The Clinical Significance of Rigors in Febrile Children
The Clinical Significance of Rigors in Febrile Children
ABSTRACT & COMMENTARY
Source: Tal Y, et al. The clinical significance of rigors in febrile children. Eur J Pediatr 1997;156:457-459.
Chills are defined as a sensation of cold that accompanies most fevers. A rigor is a profound chill with pilo-erection associated with chattering of the teeth and severe shivering. In adults, rigors have been associated with serious bacterial infections such as bacteremia and pyelonephritis. However, it is not known whether rigors in children are more frequent in bacterial infections than in comparable fevers of other etiologies, especially viral infections. Tal and associates from the B’nai Zion Medical Center in Israel compared 100 hospitalized febrile children who experienced rigors with 334 hospitalized, febrile, matched control children without rigors.
All 434 children underwent appropriate diagnostic studies. The control group was matched for age, sex, degree of fever, and the Yale Toxicity Score.1 The children ranged in age from 6 months to 16 years with an average of 6.4 years. All children had clinical examinations by one of four pediatricians. All had CBC, ESR, urinalysis, chest roentgenogram, and cultures of blood, urine, and stool. Rigors were either directly observed by medical personnel or reported by a care giver.
Based upon laboratory and clinical findings, both rigor patients and controls were assigned to three groups: 1) Proven bacterial infection; 2) presumed bacterial infection; and 3) presumed non-bacterial infection. Proven bacterial infections were defined by positive blood, urine, or stool cultures. Presumed bacterial infections were defined as those conditions that are often associated with a bacterial etiology (although a viral etiology could not be definitely excluded) and included roentgenographically demonstrated pneumonia and otitis media. Presumed non-bacterial infections included acute febrile episodes where the clinical examination, x-rays, or cultures did not indicate a probable bacterial etiology.
Sixty-seven percent of the children with rigors fell into the proven or presumed bacterial infection group, compared to 51% of the control group (P < 0.005). With regard to positive blood or urine cultures, the rigor group was 2.5% higher than the controls, and the difference was even more pronounced for positive blood cultures, which were 4.2% more common in the patients with rigor. In children older than 1 year, positive blood cultures (mostly due to pneumococci) were 13 times more common in the group of children with rigors.
Tal et al conclude that even though the absence of rigors in a febrile child does not exclude a bacterial infection, their presence significantly increases the probability of a bacterial infection, and this should be considered by clinicians in their assessment of a febrile child.
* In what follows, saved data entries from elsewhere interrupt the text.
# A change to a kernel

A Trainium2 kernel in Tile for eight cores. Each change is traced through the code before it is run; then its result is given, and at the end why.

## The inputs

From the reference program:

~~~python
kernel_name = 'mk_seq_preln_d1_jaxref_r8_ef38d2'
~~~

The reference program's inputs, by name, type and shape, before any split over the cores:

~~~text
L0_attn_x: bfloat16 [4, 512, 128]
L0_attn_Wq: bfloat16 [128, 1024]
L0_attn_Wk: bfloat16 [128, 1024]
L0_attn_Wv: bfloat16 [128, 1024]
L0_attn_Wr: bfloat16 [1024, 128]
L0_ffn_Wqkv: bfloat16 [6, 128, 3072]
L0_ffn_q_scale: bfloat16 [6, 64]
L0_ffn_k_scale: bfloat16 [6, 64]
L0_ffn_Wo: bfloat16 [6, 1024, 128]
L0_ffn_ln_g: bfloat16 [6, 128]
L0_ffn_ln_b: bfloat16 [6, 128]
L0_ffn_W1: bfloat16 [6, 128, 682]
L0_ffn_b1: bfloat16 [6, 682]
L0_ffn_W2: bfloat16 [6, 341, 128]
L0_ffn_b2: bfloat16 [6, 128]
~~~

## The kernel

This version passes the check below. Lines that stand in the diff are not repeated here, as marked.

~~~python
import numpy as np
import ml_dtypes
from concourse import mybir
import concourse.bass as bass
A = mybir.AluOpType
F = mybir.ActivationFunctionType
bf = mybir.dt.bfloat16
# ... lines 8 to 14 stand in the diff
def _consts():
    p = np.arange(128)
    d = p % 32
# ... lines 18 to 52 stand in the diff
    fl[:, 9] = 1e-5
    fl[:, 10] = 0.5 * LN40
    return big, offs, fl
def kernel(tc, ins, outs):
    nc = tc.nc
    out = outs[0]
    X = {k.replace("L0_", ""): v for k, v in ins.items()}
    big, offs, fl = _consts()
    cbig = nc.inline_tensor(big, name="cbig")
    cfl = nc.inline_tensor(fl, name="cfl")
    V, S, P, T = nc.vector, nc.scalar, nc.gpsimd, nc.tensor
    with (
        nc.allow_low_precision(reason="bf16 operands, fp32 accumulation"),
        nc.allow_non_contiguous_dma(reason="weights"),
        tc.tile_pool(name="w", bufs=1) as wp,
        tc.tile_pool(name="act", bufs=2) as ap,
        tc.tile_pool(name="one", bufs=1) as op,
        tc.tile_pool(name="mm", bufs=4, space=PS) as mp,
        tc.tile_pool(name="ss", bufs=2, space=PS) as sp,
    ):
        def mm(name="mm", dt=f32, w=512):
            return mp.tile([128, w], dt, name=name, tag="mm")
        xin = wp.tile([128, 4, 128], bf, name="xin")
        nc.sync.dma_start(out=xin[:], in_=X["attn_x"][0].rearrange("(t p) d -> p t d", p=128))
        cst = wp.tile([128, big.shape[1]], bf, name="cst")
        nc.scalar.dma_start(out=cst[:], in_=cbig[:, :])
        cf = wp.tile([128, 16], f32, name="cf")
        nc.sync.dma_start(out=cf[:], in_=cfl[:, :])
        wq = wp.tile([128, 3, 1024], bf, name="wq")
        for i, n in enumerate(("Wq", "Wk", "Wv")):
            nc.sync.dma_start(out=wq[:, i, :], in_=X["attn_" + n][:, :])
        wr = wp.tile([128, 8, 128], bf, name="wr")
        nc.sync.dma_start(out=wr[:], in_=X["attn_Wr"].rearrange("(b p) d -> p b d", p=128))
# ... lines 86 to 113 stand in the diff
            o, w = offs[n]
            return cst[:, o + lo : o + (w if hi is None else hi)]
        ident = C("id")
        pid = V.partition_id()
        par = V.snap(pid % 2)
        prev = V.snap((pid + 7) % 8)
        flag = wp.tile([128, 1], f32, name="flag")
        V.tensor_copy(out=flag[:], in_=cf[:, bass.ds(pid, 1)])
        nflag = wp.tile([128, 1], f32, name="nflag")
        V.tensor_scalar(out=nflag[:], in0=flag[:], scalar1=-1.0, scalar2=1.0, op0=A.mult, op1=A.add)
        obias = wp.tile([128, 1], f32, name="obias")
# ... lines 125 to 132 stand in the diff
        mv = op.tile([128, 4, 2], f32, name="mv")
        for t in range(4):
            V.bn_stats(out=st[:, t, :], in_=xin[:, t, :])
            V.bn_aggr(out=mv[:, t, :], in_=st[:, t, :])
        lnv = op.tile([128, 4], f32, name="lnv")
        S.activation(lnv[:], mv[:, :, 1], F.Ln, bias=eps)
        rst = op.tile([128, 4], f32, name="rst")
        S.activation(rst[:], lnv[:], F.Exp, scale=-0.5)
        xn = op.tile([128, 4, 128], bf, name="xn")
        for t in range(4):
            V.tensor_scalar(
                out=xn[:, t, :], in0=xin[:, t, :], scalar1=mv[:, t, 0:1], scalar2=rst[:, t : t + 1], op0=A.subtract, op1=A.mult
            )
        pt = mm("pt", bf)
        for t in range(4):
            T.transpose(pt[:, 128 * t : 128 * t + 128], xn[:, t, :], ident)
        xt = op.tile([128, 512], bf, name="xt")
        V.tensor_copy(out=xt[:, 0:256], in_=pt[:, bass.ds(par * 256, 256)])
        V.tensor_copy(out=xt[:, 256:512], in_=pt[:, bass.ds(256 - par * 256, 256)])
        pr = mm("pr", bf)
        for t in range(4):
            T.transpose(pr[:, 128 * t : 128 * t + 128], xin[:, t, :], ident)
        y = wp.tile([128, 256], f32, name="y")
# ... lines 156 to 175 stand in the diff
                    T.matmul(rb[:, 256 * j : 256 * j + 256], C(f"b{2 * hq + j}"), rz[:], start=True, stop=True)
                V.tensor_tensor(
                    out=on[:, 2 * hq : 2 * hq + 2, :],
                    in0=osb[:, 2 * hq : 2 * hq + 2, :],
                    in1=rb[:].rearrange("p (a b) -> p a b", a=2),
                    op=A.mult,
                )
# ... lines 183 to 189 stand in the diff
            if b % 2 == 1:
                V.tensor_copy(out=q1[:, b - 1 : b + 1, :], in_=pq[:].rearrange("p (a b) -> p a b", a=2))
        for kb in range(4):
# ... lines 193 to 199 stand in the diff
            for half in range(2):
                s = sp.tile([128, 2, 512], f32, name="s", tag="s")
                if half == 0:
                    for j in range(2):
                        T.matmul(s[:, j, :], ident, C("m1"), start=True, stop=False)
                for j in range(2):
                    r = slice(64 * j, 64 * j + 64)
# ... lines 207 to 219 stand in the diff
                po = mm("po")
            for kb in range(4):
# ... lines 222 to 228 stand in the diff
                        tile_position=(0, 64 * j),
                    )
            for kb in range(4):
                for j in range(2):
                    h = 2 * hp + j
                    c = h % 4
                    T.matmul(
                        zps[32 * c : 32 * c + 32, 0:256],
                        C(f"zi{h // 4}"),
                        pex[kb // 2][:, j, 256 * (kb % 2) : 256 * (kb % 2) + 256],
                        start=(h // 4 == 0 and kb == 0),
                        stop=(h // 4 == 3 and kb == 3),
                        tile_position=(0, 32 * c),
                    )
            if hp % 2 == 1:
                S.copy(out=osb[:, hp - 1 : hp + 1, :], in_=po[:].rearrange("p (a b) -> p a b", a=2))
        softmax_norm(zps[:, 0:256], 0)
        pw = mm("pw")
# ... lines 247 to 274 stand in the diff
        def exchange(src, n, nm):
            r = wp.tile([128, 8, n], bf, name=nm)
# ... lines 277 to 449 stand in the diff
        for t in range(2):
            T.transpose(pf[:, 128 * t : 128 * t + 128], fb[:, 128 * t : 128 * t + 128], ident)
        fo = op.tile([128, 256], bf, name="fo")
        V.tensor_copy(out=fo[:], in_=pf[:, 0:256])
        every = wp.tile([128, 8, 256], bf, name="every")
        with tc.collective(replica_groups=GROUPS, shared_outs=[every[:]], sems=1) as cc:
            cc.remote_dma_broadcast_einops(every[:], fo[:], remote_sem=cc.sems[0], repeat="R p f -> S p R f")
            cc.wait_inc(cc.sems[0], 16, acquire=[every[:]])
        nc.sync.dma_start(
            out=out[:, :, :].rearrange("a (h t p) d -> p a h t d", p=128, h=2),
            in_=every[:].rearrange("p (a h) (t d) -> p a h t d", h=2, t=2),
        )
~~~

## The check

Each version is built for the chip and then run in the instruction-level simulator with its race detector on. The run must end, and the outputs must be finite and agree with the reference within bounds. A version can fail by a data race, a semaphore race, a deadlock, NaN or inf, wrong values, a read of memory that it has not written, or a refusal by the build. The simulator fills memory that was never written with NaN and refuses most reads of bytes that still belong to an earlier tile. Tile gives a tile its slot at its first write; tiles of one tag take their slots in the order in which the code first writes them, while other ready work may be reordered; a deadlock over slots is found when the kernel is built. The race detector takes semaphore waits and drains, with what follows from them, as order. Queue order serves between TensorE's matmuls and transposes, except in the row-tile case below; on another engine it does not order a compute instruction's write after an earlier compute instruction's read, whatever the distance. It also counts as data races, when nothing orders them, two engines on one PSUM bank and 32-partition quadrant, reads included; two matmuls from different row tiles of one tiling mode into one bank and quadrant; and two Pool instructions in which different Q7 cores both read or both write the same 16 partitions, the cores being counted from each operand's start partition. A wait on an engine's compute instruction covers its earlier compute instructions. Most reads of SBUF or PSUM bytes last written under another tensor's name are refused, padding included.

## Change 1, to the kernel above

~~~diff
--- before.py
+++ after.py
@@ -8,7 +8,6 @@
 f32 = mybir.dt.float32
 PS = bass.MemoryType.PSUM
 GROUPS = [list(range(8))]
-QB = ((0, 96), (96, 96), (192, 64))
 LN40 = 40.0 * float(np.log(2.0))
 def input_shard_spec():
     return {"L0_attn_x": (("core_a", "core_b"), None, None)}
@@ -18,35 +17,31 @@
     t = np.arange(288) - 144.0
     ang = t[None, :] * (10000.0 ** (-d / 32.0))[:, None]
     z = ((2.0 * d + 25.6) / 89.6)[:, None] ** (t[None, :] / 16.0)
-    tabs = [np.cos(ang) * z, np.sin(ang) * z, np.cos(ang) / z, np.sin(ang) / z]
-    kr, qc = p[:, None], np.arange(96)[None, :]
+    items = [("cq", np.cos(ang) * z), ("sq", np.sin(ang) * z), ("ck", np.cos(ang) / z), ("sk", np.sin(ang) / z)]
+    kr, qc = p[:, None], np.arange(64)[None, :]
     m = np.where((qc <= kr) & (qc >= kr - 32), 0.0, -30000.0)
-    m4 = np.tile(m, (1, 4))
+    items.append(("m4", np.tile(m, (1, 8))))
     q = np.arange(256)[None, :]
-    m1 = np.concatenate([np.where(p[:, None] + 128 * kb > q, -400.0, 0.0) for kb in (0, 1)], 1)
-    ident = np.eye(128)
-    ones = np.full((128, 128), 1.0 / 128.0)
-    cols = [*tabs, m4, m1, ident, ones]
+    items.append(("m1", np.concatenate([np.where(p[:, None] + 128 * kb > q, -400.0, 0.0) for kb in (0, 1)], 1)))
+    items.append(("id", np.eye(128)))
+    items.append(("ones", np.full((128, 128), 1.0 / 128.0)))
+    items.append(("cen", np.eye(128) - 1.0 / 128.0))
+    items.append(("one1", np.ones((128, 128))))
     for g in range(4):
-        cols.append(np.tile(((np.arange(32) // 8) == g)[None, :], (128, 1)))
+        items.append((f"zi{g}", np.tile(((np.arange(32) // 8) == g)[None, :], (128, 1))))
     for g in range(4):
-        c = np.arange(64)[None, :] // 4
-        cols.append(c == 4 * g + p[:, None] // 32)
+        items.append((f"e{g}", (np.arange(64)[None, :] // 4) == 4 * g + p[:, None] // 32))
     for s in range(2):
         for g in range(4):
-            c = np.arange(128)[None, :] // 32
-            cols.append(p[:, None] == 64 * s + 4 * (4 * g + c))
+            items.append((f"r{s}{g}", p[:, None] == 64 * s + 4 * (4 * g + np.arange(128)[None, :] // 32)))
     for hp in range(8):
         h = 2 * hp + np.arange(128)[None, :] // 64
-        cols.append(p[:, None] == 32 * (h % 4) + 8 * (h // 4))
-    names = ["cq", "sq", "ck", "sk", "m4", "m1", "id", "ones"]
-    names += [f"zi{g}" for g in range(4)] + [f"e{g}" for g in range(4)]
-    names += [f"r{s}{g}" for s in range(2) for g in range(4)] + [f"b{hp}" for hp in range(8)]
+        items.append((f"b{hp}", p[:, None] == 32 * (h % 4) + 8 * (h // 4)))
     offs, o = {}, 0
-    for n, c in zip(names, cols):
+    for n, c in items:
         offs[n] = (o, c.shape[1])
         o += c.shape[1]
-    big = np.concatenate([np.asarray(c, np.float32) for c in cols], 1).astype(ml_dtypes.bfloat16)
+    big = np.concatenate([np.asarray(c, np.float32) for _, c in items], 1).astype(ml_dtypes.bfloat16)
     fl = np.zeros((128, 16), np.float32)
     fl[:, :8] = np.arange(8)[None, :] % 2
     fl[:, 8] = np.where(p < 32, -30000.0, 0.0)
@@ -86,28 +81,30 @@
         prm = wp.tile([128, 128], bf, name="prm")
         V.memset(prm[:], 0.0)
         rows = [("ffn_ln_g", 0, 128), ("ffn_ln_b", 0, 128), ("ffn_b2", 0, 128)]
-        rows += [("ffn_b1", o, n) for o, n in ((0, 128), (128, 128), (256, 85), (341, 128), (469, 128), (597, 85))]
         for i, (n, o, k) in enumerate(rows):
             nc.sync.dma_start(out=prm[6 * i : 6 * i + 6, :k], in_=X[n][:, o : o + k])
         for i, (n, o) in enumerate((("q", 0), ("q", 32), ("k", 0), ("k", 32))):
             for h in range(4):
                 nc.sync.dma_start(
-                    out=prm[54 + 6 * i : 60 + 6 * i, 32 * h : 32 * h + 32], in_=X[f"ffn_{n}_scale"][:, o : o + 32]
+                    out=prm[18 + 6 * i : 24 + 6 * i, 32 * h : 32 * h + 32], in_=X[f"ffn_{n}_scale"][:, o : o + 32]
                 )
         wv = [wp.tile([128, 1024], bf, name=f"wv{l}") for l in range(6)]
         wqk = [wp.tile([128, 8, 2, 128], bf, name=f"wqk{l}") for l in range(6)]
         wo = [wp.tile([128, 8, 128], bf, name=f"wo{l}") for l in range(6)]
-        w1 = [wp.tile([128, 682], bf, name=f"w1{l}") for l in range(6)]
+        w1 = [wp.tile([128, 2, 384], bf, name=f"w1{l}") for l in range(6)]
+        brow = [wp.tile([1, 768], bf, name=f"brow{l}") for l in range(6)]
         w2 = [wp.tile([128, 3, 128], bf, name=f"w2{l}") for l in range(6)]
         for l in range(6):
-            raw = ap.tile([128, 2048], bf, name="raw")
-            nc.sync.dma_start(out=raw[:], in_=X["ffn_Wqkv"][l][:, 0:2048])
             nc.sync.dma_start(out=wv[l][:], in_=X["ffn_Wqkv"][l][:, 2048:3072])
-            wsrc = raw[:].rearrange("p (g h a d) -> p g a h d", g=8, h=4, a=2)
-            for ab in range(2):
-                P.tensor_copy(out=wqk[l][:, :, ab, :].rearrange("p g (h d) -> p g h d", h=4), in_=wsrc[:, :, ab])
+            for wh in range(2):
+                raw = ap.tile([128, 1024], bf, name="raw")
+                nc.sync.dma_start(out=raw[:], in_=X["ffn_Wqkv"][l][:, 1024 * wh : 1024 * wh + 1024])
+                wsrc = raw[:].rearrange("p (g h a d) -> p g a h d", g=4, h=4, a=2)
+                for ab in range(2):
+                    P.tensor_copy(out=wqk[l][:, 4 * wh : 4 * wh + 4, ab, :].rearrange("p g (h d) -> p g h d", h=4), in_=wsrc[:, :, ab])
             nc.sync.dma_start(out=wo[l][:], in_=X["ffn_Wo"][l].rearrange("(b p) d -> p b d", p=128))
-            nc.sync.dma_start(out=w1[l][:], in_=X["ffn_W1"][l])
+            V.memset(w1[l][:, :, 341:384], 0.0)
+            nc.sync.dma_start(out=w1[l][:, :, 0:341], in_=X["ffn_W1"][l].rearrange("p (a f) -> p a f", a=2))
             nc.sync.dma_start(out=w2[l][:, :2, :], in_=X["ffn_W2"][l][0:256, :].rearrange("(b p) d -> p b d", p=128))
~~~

COMMENT BY PAUL McCARTHY, MD, FAAP
One of the most frequent acute problems that we face as clinicians is trying to assess whether fever in a child has a relatively trivial or a potentially serious etiology. Experienced clinicians intuitively use a "gestalt"how a febrile child looks, acts, and reactsto make their judgment on how "sick the child really is." These types of clinical observations have been codified into assessment systems such as our "Yale Toxicity Score," which has been invaluable for teaching our staff a logical approach to evaluation of a febrile child.1,2
Most physicians believe intuitively that rigors that occur at the onset of acute high fevers may be an indication of bacterial infections. This study provides some data to support this belief. Children with rigors were much more likely to have proven bacterial infection. Interestingly, in children older than 1 year, rigors were frequently associated with occult pneumococcal bacteremia.
The only significant laboratory finding was the more frequent presence of "bandemia" of greater than 1500/mm3 in children with proven bacterial infections. The combination of rigors plus bandemia further increased the likelihood of a bacterial etiology.
As noted by Tal et al, although a history of rigors significantly increases the likelihood of a bacterial infection, their absence does not exclude such an infection. (Dr. McCarthy is Professor of Pediatrics and Chief of the Division of General Pediatrics, Yale University.)
References
1. McCarthy PL, et al. Definition of valid and reliable observation scales to identify serious illness in febrile children. Pediatrics 1982;70:802-809.
2. McCarthy PL, et al. Predictive values of abnormal physical examination findings in ill-appearing and well-appearing febrile children. Pediatrics 1985;76: 167-171.
Rigors in a febrile child:
a. are associated with a bacterial infection in two-thirds of children.
b. rarely occur in viral infections.
c. are rarely associated with pneumococcal bacteremia.
d. do not increase the accuracy of clinical scales in identifying a child with bacterial infection.